*Task to complete*
Find the word "landing" in the listing. Copy out each line where it occurs.

== Task input

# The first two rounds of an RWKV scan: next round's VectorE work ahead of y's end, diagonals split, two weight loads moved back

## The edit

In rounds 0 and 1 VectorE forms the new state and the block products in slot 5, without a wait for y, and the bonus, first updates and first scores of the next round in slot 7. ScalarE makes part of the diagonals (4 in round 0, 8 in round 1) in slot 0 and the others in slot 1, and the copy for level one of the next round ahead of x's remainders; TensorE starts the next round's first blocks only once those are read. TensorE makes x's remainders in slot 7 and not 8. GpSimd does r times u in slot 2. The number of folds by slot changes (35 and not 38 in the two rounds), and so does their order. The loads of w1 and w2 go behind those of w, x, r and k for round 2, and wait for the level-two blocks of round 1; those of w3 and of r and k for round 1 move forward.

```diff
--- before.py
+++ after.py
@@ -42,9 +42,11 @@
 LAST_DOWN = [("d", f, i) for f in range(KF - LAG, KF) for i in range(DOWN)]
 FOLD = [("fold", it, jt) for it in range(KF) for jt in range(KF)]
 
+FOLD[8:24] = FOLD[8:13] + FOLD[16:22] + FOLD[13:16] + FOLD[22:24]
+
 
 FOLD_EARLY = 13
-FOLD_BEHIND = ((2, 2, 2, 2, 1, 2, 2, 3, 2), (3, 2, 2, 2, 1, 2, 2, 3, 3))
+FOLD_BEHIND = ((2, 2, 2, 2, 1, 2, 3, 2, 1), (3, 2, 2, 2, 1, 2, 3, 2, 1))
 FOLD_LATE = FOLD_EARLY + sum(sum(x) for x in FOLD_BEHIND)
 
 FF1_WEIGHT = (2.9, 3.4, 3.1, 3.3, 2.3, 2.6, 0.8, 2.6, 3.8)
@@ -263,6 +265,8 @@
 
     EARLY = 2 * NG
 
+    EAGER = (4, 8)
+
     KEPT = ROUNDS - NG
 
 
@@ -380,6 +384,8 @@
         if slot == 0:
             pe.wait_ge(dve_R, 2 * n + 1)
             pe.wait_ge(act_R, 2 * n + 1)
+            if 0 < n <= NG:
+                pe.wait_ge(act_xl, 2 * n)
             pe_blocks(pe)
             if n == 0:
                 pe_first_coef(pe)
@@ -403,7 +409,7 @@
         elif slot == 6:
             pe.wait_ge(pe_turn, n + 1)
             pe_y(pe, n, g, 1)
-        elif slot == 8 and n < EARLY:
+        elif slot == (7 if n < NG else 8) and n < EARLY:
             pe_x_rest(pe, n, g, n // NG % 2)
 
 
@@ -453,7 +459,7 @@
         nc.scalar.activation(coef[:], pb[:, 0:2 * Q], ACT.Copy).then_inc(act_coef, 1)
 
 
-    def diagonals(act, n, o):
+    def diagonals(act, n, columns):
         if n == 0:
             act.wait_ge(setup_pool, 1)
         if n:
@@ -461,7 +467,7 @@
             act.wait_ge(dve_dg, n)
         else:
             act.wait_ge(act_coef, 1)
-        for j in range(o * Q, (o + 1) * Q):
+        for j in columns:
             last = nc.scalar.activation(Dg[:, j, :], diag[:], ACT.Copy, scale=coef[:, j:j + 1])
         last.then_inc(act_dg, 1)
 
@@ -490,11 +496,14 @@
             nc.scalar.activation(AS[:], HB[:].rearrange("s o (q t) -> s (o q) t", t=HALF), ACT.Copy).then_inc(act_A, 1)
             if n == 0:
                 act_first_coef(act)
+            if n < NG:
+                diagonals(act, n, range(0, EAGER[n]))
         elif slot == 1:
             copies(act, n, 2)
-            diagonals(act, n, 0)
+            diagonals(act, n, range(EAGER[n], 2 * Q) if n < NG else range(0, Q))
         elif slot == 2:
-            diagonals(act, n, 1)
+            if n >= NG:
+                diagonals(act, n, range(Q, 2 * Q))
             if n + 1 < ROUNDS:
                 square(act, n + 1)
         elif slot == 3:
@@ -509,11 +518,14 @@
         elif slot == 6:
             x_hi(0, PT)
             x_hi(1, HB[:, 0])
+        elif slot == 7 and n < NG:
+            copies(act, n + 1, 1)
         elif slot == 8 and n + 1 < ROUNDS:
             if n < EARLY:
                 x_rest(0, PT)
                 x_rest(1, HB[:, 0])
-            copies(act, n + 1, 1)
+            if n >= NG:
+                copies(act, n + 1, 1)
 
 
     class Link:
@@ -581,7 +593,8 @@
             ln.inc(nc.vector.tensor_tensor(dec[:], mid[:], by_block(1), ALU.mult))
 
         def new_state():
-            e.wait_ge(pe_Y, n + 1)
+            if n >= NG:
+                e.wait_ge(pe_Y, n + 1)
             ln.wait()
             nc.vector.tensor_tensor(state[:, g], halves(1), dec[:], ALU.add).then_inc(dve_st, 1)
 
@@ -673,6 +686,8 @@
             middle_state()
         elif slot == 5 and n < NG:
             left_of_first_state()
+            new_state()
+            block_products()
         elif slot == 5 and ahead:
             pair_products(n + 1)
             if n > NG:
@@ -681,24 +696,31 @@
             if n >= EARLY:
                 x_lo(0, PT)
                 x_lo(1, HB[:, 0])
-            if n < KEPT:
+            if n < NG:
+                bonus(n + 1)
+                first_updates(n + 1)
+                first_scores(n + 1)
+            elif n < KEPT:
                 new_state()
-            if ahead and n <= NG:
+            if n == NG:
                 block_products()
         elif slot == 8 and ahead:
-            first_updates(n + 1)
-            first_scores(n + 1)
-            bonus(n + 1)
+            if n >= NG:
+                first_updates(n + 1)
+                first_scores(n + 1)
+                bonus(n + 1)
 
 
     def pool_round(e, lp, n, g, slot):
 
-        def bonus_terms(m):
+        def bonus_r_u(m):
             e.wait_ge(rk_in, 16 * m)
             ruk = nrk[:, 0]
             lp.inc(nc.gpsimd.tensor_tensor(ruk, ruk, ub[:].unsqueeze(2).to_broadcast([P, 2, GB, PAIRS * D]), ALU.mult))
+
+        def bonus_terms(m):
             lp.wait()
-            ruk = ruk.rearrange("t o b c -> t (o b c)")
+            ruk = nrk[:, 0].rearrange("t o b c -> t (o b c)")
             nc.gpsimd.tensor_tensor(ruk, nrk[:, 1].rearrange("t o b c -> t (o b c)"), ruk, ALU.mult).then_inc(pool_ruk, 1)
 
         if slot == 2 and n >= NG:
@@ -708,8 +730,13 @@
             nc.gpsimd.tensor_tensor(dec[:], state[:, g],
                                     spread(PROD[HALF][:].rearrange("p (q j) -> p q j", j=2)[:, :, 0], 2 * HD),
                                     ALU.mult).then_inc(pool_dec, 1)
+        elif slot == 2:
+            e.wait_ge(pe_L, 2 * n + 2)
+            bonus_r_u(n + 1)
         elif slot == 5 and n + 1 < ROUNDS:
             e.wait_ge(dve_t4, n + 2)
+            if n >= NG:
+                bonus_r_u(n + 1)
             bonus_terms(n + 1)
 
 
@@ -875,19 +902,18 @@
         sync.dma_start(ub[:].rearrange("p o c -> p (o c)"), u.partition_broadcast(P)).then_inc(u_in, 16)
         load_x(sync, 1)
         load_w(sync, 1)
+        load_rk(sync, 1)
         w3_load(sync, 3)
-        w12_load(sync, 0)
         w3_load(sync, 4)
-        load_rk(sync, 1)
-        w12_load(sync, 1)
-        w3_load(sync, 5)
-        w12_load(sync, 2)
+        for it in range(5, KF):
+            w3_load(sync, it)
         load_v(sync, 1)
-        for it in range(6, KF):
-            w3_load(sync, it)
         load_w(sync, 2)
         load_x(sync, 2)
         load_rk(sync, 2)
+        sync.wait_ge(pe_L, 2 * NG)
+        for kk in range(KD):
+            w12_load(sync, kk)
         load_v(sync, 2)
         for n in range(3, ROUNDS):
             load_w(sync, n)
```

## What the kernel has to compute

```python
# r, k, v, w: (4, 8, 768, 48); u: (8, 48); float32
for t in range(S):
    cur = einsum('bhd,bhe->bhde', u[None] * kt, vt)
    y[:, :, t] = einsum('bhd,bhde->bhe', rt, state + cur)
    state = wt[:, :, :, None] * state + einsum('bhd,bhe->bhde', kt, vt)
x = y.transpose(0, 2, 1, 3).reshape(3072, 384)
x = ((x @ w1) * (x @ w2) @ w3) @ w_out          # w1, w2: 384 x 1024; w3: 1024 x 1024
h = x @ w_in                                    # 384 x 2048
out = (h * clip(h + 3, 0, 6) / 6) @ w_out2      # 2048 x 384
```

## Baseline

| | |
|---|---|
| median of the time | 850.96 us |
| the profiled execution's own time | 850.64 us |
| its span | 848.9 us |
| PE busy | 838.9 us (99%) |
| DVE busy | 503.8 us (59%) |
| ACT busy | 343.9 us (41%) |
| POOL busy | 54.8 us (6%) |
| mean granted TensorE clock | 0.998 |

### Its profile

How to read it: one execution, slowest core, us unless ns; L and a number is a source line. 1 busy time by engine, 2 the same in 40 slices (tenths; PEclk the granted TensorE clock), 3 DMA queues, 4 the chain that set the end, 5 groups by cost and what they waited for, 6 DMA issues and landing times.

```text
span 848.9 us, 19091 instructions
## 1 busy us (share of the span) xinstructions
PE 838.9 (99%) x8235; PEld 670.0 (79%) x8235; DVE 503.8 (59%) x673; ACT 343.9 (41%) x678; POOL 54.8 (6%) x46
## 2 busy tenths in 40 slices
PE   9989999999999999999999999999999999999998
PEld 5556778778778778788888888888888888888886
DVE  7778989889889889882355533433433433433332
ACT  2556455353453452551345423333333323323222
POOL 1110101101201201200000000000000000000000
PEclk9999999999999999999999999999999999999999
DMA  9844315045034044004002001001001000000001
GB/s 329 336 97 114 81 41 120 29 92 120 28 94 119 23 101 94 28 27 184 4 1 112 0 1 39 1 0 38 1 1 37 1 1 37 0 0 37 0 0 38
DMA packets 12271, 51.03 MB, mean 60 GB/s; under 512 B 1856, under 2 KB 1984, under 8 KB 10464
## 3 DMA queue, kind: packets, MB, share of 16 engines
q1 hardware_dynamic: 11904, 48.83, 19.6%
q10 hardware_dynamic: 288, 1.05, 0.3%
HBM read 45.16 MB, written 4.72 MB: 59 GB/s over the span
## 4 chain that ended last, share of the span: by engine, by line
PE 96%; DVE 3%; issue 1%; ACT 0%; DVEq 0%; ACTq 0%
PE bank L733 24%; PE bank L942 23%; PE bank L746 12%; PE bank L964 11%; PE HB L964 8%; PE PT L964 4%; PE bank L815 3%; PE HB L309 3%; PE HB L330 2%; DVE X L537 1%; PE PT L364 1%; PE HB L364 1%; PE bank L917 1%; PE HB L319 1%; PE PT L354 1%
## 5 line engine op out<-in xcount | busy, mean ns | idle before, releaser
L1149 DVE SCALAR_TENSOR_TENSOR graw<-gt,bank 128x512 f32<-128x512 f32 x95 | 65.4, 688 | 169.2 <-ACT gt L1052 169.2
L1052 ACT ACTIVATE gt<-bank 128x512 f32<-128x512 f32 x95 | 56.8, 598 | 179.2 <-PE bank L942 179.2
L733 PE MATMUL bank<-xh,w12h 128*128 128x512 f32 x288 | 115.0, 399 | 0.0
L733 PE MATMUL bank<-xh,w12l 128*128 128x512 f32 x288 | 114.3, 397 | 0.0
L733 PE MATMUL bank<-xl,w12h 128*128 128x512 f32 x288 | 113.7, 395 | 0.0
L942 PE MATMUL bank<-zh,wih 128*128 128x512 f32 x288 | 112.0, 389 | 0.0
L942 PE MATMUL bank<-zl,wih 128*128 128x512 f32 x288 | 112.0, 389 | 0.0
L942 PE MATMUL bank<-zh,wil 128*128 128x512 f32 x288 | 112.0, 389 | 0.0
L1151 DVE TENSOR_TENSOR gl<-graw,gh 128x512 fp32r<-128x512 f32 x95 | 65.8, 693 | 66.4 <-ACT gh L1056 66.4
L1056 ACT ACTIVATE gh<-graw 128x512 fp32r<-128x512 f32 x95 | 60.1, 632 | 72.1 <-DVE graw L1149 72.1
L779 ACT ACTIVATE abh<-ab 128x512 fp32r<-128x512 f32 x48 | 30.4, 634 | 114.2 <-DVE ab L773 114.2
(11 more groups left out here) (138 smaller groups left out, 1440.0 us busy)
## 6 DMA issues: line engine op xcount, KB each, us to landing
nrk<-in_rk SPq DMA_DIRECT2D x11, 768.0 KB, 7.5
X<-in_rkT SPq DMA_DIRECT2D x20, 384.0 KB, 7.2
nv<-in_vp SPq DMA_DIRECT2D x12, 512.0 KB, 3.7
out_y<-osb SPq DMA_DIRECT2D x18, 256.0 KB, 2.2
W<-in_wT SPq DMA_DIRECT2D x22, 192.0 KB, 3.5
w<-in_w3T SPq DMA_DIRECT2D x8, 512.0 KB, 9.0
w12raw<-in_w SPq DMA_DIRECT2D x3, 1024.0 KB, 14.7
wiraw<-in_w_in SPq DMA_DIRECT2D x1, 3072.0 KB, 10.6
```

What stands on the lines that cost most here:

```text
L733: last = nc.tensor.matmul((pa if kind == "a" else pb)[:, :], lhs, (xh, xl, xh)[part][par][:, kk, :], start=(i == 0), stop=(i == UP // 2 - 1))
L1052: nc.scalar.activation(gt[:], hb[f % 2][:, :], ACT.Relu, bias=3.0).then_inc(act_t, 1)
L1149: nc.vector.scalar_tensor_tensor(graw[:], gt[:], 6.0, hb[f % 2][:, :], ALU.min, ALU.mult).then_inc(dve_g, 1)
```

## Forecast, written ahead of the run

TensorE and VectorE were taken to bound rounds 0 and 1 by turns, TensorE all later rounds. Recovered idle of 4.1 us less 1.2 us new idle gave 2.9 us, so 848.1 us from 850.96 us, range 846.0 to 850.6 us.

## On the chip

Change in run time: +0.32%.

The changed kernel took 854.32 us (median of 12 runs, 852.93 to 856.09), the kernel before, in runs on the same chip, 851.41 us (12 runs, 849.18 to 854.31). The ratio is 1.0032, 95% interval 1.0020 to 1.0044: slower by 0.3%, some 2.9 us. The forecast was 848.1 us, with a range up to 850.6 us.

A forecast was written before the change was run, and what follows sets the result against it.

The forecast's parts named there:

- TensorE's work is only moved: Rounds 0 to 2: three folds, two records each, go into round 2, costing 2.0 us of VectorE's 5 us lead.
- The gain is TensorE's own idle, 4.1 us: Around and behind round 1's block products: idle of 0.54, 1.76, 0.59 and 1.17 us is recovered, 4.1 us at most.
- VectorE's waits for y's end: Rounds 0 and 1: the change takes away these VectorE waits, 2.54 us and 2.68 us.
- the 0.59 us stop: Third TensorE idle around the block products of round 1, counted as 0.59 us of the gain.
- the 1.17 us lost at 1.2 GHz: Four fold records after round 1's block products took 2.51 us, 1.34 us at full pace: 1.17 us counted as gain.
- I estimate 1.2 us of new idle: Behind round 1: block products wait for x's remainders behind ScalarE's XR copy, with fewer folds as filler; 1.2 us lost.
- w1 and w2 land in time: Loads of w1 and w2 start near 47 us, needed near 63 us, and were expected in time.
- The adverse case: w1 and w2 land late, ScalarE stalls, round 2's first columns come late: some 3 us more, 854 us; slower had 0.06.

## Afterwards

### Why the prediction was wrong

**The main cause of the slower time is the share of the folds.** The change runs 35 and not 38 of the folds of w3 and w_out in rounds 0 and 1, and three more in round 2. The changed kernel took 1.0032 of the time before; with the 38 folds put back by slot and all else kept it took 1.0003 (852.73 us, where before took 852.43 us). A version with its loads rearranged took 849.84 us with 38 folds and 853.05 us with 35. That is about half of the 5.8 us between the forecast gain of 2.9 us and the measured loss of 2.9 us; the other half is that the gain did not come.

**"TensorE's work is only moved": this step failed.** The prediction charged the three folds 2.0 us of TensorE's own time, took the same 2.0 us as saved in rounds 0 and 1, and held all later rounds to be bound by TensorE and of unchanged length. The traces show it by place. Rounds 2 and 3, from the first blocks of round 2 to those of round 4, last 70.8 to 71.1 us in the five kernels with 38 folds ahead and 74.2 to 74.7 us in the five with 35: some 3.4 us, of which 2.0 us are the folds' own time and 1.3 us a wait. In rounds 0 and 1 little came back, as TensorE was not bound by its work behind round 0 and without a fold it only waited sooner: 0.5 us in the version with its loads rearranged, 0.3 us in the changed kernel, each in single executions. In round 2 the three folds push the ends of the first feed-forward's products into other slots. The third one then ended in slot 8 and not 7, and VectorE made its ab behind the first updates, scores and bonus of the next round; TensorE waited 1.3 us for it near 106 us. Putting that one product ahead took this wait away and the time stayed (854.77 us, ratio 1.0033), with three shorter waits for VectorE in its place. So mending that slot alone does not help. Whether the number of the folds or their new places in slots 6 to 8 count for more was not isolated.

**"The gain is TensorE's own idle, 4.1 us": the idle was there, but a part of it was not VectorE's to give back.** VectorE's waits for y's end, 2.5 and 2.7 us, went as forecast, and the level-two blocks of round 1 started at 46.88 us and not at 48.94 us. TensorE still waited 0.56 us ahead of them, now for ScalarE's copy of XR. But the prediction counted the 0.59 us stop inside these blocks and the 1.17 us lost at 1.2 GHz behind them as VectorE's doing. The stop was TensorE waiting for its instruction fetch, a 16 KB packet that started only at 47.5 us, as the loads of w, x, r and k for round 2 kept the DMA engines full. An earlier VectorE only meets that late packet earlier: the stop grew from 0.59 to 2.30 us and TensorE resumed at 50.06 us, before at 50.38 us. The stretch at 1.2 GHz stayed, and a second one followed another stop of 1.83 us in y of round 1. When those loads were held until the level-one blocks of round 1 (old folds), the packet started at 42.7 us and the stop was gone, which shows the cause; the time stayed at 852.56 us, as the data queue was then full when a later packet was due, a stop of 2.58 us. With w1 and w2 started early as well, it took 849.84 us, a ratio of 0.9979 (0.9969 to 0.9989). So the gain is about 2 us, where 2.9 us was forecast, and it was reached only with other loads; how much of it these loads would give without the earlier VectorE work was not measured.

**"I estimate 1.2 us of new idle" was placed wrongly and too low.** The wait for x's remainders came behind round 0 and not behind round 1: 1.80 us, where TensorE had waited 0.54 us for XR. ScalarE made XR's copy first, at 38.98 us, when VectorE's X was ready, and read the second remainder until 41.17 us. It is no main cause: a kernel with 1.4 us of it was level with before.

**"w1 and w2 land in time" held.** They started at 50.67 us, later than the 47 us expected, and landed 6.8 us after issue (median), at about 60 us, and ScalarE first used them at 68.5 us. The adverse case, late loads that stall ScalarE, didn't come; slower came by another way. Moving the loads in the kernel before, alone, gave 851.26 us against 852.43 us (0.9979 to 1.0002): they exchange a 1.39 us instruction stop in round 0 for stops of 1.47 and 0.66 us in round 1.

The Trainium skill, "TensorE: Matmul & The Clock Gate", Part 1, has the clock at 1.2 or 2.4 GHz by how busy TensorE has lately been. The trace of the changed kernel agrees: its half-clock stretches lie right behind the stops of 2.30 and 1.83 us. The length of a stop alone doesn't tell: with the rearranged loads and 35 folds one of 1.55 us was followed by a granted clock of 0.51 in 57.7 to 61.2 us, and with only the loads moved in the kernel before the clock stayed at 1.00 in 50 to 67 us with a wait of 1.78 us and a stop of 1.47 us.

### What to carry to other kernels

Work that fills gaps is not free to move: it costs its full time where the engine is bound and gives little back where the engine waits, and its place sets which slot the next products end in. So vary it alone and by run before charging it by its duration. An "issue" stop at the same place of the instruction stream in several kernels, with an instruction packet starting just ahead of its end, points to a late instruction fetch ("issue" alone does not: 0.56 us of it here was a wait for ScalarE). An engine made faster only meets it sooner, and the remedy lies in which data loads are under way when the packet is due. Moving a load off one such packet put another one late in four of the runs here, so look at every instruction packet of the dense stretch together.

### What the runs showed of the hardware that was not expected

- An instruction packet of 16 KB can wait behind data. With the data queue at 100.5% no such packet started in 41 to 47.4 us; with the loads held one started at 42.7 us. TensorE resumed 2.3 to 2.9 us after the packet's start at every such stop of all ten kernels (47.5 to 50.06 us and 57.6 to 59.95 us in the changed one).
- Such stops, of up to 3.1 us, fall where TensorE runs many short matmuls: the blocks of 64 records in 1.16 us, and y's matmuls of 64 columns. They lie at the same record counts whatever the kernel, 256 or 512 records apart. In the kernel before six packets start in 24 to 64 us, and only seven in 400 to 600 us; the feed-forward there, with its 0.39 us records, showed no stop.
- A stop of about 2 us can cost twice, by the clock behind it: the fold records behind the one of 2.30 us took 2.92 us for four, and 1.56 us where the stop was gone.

====

*Exercise output*
How to read it: one execution, slowest core, us unless ns; L and a number is a source line. 1 busy time by engine, 2 the same in 40 slices (tenths; PEclk the granted TensorE clock), 3 DMA queues, 4 the chain that set the end, 5 groups by cost and what they waited for, 6 DMA issues and landing times.
## 6 DMA issues: line engine op xcount, KB each, us to landing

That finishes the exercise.